Memory flushing mechanism:

In the configuration file, we can configure the memory flushing mechanism. When memory usage reaches its maximum, redis can use the following cleanup strategy:

  • Volatile – lRU: uses the LRU algorithm to remove keys that have expired.
  • Allkeys-lru: Removes any keys using the LRU algorithm
  • Volatile -random: Removes random keys that have expired
  • Allkeys-random: removes random keys
  • Volatile – TTL: remove keys that are about to expire (minor TTL)
  • Noeviction: Does not remove any key, just returns a write error, default option

Primary and secondary replication

When the project is relatively large, we can use the Master/Slave mechanism of the Master/Slave architecture. The Master is mainly written and the Slave is mainly read. After the update of the Master node, it is automatically synchronized to the Slave node according to the configuration.

The principle of master-slave replication includes old version synchronization and command propagation. The cost of master-slave replication is that heavy system replication will cause master-slave delay, and according to CAP theory, service availability and data consistency cannot be guaranteed at the same time.

What is CAP theory?

CAP theory states that when network partitioning occurs, consistency and availability cannot be guaranteed simultaneously.

  • C: Consistent
  • A: Availability
  • P: Partition tolerance
  • Network partitioning: Nodes of distributed systems are often distributed on different machines for network isolation, which means there is a risk of network disconnection, which means that network partitioning occurs.
  • Final consistency: Redis guarantees final consistency, slave nodes will try to catch up with the master node, and eventually the state of the slave node will be the same as that of the master node.
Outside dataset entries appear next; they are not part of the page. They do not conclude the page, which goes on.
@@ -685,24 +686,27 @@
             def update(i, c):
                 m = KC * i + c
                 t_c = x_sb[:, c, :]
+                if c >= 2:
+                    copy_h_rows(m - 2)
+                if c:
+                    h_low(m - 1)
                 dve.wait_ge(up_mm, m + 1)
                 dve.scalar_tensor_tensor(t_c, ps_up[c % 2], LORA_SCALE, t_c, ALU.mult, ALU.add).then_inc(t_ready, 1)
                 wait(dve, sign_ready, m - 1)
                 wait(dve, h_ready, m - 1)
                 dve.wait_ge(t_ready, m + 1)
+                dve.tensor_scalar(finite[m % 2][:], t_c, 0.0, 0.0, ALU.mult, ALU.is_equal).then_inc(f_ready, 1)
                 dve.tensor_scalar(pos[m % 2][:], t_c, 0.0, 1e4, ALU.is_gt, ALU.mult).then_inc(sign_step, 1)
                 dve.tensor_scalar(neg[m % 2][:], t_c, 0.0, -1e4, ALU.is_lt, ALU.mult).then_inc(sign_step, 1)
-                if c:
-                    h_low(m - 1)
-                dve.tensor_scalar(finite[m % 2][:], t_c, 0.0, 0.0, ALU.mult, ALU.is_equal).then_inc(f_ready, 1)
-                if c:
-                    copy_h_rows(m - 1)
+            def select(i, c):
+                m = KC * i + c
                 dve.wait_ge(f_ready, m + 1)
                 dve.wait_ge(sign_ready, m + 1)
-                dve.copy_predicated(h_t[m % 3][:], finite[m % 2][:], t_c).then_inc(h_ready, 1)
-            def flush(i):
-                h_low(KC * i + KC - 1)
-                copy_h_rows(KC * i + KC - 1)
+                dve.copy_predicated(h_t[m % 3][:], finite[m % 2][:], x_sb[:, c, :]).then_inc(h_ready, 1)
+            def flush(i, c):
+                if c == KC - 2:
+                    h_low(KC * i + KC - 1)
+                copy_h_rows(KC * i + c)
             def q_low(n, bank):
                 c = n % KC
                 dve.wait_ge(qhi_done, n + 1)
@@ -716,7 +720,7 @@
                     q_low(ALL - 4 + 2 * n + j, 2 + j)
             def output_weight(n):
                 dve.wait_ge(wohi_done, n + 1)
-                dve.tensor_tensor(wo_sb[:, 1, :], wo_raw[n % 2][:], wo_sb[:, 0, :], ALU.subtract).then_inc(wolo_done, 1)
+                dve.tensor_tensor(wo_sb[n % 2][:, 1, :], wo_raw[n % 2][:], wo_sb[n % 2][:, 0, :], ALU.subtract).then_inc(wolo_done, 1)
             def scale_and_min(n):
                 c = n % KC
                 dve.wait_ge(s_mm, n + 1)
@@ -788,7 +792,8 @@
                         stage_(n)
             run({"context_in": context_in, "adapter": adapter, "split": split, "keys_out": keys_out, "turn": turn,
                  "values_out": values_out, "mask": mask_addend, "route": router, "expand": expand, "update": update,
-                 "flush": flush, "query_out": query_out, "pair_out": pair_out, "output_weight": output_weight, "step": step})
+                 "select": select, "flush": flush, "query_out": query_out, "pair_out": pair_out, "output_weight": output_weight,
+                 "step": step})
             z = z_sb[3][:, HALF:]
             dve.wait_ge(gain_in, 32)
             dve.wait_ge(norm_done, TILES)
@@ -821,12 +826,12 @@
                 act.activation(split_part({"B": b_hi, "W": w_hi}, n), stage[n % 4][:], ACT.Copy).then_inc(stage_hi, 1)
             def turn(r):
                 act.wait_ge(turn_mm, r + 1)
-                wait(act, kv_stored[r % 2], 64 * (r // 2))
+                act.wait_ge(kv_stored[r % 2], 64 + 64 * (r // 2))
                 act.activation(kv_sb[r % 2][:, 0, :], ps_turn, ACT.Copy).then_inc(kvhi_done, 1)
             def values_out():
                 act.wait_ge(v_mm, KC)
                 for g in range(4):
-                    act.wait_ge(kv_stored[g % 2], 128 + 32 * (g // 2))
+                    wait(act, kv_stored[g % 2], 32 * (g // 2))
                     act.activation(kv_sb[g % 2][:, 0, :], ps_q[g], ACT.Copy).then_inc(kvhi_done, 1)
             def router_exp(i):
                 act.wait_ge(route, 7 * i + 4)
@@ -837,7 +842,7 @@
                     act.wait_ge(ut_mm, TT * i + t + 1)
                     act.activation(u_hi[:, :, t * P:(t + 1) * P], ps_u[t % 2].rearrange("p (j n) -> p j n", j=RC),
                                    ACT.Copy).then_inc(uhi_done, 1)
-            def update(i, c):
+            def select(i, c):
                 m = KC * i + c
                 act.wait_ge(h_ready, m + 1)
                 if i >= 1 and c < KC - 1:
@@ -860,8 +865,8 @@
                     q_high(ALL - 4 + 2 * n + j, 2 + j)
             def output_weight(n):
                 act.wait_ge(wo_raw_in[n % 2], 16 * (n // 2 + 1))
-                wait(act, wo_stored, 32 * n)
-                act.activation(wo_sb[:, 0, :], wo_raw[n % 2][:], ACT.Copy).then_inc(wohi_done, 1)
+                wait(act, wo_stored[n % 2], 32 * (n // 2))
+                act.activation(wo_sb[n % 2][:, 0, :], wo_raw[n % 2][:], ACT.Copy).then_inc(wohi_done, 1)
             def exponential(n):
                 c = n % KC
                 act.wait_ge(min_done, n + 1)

Redis supports transactions

Redis transaction support can be summarized as follows:

  • Isolation: Redis is a single-process program that guarantees that the transaction will not be interrupted during the execution of the transaction, and the transaction can run until all the commands in the transaction queue are executed. So Redis transactions support isolation.
  • Redis serializes all the commands in a transaction and executes them sequentially. It is not possible for Redis to interject a request from another client in the middle of a transaction. Redis is guaranteed to execute these commands as a separate isolated operation.

Redis commands for handling transactions are as follows:

  • MULTI: Marks the start of a transaction block.
  • EXEC: Executes all commands within the transaction block.
  • DISCARD: Cancels a transaction, or abandons all commands in a transaction block.
  • UNWATCH: Disables the WATCH command to monitor all keys.
  • WATCH key [key …] : Monitors a key (or keys) and interrupts a transaction if the key (or keys) is changed by another command before the transaction executes.

Note that redis transactions do not support rollback operations. Redis starts a transaction with MULTI, enlists multiple commands into the transaction, and finally triggers the transaction with EXEC, which executes all commands in the transaction. The redis command will fail only if the command is called with a syntax error, or if an operation is performed on a key that does not comply with its data type. However, these problems should and can be detected when the command is queued, so redis transactions do not support rollback operations.

Subsequent updates

  • The guard mode
  • A distributed lock
    • For distributed locking, in order to make the locking operation atomic, it is not possible to use multiple commands, we can use the set command with multiple parameters to do this, as shown below: jedis.set(String key, String value, String nxxx, String expx, int time)
    • The first one is key, and we use key as the lock because key is unique.
    • RequestId = value; requestId = value; requestId = value; requestId = value; requestId = value;
    • The third parameter is NXXX. We fill in NX for this parameter, which means SET IF NOT EXIST, that is, when key does NOT EXIST, we perform SET operation; If the key already exists, no operation is performed.
    • Expx = PX; expx = PX; expx = PX;
    • The fifth parameter is time, which corresponds to the fourth parameter and represents the expiration time of the key.